2913 Gardner Road
Broadview, Illinois 60155
Telephone: (708) 865-1600
Fax: (708) 865-1646
Web sites: http://www.wilbertinc.com;
Incorporated: 1933 as Wilbert W. Haase Company
Sales: $200 million (2002 est.)
NAIC: 327390 Other Concrete Product Manufacturing; 326130 Laminated Plastics Plate, Sheet, and Shape Manufacturing; 326140 Polystyrene Foam Product Manufacturing; 326150 Urethane and Other Foam Product (Except Polystyrene) Manufacturing; 812210 Funeral Homes and Funeral Services
The Wilbert name has been a fixture in the funeral services industry since the early 1900s, though the company went through several incarnations before becoming Wilbert, Inc. first in 1967 and again in 1997. Reorganized as a holding company in 1997, Wilbert, Inc. oversees two distinct yet complementary divisions: the Funeral Services unit (consisting of the well known Wilbert Funeral Services, Inc.) and the Industrial Plastics unit (home to Thermoform Plastics, Inc. and a number of smaller specialized plastics firms). While both of Wilbert’s divisions are at the forefront of their business sectors and comprised of several subsidiaries, not all of the Industrial Plastics companies work within the burial or funeral field.
In the Beginning: 1850s–80s
The Wilbert story begins with the emigration of Ferdinand Haase from Germany and his arrival in New York in 1849. He traveled through Buffalo, Detroit, and Chicago, but the harsh winter weather drove him south to New Orleans. Ferdinand worked at several jobs before being summoned home to help his parents settle their affairs and travel to the United States. By 1851 the Haase family acquired 55 acres along the Des Plaines River outside Chicago. Ferdinand, meanwhile, had found time to meet and wed a woman named Minnie Zimmerman.

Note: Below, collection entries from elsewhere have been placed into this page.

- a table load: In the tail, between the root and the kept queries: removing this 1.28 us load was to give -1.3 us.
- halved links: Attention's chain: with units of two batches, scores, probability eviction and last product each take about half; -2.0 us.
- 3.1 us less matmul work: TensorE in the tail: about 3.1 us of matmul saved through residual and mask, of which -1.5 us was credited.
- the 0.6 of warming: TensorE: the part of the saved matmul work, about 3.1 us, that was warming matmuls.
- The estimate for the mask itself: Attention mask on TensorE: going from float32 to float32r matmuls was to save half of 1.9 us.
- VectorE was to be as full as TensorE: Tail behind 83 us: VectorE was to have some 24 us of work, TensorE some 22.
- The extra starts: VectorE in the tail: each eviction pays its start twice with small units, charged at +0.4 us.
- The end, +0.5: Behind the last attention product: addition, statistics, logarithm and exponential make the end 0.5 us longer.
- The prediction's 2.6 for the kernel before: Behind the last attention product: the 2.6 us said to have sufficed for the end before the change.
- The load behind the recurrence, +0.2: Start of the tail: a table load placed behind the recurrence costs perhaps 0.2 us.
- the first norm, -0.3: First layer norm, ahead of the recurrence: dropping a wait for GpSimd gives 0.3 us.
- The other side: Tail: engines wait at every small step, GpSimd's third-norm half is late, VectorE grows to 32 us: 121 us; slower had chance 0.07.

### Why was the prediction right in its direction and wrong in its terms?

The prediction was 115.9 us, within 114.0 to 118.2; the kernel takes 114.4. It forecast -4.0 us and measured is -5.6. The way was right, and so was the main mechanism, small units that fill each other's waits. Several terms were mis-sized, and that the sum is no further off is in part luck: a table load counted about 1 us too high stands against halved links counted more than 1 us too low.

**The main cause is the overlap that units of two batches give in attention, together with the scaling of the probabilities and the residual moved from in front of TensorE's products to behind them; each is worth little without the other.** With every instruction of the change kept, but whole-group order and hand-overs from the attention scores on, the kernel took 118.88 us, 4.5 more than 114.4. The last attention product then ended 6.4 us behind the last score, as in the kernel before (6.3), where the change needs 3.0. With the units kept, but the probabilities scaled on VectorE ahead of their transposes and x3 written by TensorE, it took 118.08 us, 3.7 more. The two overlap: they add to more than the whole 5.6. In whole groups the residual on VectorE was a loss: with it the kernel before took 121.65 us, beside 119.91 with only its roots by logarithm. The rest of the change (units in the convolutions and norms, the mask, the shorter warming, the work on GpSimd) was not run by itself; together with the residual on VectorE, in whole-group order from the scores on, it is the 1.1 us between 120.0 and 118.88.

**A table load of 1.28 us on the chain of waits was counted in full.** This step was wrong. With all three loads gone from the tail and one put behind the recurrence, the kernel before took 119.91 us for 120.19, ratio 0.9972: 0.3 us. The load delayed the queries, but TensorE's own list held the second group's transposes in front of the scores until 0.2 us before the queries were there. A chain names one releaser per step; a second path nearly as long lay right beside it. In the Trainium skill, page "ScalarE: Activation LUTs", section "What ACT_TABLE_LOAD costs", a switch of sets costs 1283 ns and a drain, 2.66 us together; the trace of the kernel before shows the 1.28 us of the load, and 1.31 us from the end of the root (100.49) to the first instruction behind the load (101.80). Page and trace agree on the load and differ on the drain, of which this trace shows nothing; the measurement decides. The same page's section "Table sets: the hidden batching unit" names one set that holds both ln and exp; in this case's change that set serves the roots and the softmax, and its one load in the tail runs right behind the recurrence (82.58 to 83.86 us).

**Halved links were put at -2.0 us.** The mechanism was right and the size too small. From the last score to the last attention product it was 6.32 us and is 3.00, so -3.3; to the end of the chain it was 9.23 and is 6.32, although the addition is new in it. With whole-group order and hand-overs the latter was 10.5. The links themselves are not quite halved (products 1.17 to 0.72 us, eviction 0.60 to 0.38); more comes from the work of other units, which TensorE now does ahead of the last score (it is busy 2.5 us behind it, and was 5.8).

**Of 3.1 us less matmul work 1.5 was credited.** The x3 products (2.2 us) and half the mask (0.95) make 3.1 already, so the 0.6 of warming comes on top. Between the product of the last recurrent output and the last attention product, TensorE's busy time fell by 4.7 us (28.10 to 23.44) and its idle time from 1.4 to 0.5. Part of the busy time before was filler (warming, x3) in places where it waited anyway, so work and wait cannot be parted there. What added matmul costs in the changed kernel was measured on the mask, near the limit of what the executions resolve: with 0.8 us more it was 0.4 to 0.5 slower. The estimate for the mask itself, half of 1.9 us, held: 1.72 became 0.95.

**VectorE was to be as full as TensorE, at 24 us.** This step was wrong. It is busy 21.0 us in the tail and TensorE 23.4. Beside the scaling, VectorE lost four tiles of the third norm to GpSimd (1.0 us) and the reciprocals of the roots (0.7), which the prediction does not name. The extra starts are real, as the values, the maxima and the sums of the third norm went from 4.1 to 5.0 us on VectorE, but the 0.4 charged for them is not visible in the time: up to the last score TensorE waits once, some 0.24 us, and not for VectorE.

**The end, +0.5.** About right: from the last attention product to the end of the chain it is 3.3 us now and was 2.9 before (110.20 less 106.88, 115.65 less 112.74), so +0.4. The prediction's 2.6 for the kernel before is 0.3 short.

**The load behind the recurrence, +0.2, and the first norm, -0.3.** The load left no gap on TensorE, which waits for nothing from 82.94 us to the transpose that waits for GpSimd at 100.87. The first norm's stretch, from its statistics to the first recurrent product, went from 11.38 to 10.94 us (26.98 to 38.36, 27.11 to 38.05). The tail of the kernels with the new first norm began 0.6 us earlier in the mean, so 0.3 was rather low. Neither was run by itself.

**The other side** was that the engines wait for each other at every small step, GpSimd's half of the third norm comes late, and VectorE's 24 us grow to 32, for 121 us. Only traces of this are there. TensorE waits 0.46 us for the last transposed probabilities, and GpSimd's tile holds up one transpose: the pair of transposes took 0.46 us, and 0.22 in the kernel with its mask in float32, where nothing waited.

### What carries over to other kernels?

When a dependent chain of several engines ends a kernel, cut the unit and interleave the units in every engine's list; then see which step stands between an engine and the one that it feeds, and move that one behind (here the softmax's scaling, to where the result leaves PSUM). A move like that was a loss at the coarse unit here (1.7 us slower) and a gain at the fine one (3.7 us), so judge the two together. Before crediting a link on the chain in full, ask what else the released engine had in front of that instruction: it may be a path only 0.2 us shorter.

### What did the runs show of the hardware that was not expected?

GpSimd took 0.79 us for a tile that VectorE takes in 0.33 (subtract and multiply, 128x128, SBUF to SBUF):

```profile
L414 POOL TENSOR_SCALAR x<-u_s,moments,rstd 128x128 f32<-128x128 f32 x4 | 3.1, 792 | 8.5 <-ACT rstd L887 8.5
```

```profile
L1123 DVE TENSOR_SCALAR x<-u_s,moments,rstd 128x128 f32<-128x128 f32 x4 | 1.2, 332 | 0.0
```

Over the next two decades Minnie and Ferdinand had seven children and lived in both Germany and Illinois. Haase had amassed a substantial amount of land around the Des Plaines River and farmed, raised cattle, and even opened some of his property up as a resort. In addition, he sold a parcel to Concordia University (now Dominican University) for a graveyard and had discovered Native American burial mounds on other parts of his land. In addition to the Pottowattomie burials, the Haase family had begun to bury its own dead in the early 1850s. By the 1860s Ferdinand considered turning some of his acreage into a cemetery for nonfamily members as well. In 1874 Ferdinand and his two oldest sons, Emil and Leo, opened Forest Home Cemetery in Forest Park, Illinois, which included a museum housing the Native American artifacts.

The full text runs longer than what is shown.